— Привет! — сказал Костя. — Она меня отправила за тобой… Вот сумасшедшая!
Один из хулиганов подошёл к Караю, стоящему около будки, и стал его поглаживать, пуская сигаретный дым Караю в нос.
— Эй! Эй, друг! Тебе чего надо? — спросил Гектор, приоткрывая дверь.
— Да ничего мне не надо! — ответил по телефону Костя. — Знаешь, как это чудовищно — навязываться человеку, который видеть тебя не хочет!
Почему-то Гектор обрадовался, когда узнал, что Инна Костю выгнала. Гораздо хуже было бы, если бы Кости дома в данный момент не оказалось и длинные гудки звучали бы в трубке, рождая всевозможные мысли.
— Пока! — сказал Гектор и повесил трубку. После чего попытался выйти из будки, но обнаружил, что хулиган придерживает дверь ботинком и продолжает гладить Карая, зачем-то собирая в горсть куцую эрдельтерьеровскую бороду. Карай вопросительно посматривал на Гектора. Гектор снова попытался выйти, но нога хулигана в чёрном ботинке опять этому воспрепятствовала. Видимо хулигану доставляло удовольствие смотреть, как морщится и отворачивается Карай, и он упрямо продолжал дышать на него дымом.
— Фас! — заорал из будки Гектор, и Карай тут же тяпнул хулигана. Хулиган вскрикнул и попытался ударить Карая ногой, но Гектор дверью будки свалил хулигана и тот рухнул на асфальт. Жалобные его стоны разъярили Карая. Он сверлил повысыпавшихся из беседки, как из мусорного ведра, хулиганов глазами-буравчиками и рычал! Хулиганы на бегу строились полукругом, намереваясь взять Гектора и Карая в железное кольцо. «Карай! За мной!» — воинственно крикнул Гектор и очень быстро побежал прочь от хулиганов по газону на людные песчанки дорожки, где гуляли бабушки с детьми и иногда прохаживались милиционеры.
Не ожидавшие подобной трусости, хулиганы на минуту остановились, и Гектору удалось от них оторваться. Выкрикивая страшные угрозы, хулиганы теперь бежали сзади, но Гектор уже выскочил на улицу, добежал до остановки, запрыгнул в уходящий трамвай — двери чуть не прищемили Караю хвост. Трамвай набирал скорость. Через окно Гектор любовался, как суетятся хулиганы возле остановки, сбивая с какого-то пожилого человека берет, как шляпку с опёнка. Гектор смотрел на Карая, счастливого, свесившего язык до самого трясущегося трамвайного пола. Карай и не подозревал, что в ближайшие недели он не будет ходить гулять в Овсянниковский садик. По крайней мере с Гектором.

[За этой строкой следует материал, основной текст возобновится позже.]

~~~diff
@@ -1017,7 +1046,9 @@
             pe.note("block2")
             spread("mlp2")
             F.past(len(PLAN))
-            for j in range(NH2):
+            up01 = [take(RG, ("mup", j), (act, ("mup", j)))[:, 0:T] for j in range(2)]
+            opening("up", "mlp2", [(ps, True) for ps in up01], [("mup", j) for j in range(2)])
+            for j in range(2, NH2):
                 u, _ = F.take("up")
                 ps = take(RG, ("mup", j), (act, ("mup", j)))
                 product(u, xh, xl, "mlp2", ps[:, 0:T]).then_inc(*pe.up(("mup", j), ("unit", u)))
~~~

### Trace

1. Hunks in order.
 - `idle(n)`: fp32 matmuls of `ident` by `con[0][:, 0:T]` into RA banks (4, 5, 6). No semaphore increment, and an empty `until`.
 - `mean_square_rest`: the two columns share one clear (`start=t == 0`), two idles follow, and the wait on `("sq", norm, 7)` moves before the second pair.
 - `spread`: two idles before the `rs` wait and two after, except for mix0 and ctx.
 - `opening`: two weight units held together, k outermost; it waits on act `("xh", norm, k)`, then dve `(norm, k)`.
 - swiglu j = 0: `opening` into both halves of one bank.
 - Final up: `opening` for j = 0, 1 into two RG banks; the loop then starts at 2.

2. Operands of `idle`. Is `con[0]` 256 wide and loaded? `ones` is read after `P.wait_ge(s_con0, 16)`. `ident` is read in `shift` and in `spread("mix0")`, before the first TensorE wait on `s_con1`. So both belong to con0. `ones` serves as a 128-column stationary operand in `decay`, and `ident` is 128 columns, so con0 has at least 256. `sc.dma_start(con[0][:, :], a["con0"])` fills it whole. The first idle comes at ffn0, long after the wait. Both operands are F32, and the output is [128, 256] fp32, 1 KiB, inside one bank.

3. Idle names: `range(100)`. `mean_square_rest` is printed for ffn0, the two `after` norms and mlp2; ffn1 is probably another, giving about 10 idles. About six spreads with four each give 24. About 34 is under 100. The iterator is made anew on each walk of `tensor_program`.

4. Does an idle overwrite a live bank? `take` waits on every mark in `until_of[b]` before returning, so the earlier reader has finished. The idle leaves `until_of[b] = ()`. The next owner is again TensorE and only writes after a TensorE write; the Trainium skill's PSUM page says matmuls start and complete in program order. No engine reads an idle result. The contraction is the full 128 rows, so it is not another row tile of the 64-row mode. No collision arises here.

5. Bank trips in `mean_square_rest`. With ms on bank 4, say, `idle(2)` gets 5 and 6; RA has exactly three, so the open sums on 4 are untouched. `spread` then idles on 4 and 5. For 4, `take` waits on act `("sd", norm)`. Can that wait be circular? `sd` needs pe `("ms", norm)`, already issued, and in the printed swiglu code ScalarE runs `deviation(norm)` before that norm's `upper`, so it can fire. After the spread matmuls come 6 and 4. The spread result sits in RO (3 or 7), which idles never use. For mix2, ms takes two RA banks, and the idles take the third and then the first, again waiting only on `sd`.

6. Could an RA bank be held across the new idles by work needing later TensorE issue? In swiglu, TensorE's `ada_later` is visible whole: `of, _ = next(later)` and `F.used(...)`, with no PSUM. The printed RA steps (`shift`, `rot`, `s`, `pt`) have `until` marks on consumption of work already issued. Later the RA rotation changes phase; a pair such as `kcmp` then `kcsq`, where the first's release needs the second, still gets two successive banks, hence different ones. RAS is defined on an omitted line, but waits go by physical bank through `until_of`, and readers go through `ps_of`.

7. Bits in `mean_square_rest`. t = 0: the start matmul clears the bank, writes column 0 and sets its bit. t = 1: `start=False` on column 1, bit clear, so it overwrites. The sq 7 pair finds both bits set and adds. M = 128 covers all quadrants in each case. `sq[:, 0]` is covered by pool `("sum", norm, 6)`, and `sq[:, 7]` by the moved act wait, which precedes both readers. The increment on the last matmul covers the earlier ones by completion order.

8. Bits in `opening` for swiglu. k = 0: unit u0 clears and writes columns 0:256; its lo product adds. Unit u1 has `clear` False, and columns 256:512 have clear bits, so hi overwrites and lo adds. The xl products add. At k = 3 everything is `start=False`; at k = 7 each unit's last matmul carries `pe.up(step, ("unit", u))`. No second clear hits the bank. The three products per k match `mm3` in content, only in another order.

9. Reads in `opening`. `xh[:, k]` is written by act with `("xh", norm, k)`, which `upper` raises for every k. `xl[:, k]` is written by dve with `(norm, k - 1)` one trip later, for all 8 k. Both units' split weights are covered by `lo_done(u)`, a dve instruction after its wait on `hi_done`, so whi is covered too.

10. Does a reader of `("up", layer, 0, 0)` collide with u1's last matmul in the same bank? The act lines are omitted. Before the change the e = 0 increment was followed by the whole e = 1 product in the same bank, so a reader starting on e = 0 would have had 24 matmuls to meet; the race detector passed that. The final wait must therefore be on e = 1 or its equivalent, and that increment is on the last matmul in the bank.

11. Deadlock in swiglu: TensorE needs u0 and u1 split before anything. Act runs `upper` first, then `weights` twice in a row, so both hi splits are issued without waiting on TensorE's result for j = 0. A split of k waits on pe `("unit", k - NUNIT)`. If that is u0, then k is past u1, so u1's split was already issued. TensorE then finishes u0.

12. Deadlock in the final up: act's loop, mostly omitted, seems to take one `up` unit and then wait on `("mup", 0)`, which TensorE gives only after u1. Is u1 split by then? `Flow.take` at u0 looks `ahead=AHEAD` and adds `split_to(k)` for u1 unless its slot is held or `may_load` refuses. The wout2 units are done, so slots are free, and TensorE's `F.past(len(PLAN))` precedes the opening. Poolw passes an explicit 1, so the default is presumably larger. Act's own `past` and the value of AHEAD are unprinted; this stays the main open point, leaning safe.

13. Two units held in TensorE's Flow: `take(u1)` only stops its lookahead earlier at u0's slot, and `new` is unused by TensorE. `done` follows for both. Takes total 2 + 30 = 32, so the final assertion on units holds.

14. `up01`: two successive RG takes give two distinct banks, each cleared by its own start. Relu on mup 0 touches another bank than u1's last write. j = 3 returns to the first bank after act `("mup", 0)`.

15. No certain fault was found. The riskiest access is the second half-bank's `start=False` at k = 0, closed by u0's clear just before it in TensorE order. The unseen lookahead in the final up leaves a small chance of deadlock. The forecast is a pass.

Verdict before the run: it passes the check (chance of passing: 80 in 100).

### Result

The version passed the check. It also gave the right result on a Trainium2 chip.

Все ученики десятого «Б» были комсомольцами. Во что выльется завтрашнее собрание, Гектор представлял себе с трудом, потому что публично Инну во лжи никто не уличал. Сусанна Андреевна побеседовала с Инной наедине и сказала, что доставать справку теперь не имеет смысла. Гектор очень хотел застать дома отца и отговорить его идти завтра на собрание, но на письменном столе лежала записка, где отец сообщал, что вернётся домой поздно. Как поведёт себя на собрании Костя, Гектор догадывался: Костя будет сначала молчать, а потом начнёт грубить, хамить, и может так всех разозлить, что ему дадут строгий выговор. Повестка дня гласила: «Личное дело комсомолки Леннер», имя Кости там не упоминалось. В этом Гектор тоже видел какой-то подвох.
«Что же это за собрание будет?» — думал Гектор, сидя в своей крохотной комнате на плечах у атлантов и глядя в окно. Карай после битвы с хулиганами спал тут же, у Гектора в комнате.
До самого вечера Гектор читал вузовский учебник «История русской литературы XIX века». Почему-то спать захотелось необыкновенно рано, и Гектор улёгся в кровать на розовеющие под вечерним солнцем простыни и, отложив вузовский учебник, почитал на сон грядущий книгу «Аэций — последний римлянин». В десять часов Гектор спал, хотя в комнате было светлым-светло, верхний сосед Юрка Тельманов играл Моцарта, а нижние соседи смотрели по телевизору футбольный матч. Тюлевая занавеска на окне в комнате Гектора ходила туда-сюда. В одиннадцать часов к Гектору зашёл отец. Он постоял около кровати, на которой спал сын, тихонько позвал Карая, потом поднял брошенную на пол книгу «Аэций — последний римлянин» и ушёл, притворив за собой дверь.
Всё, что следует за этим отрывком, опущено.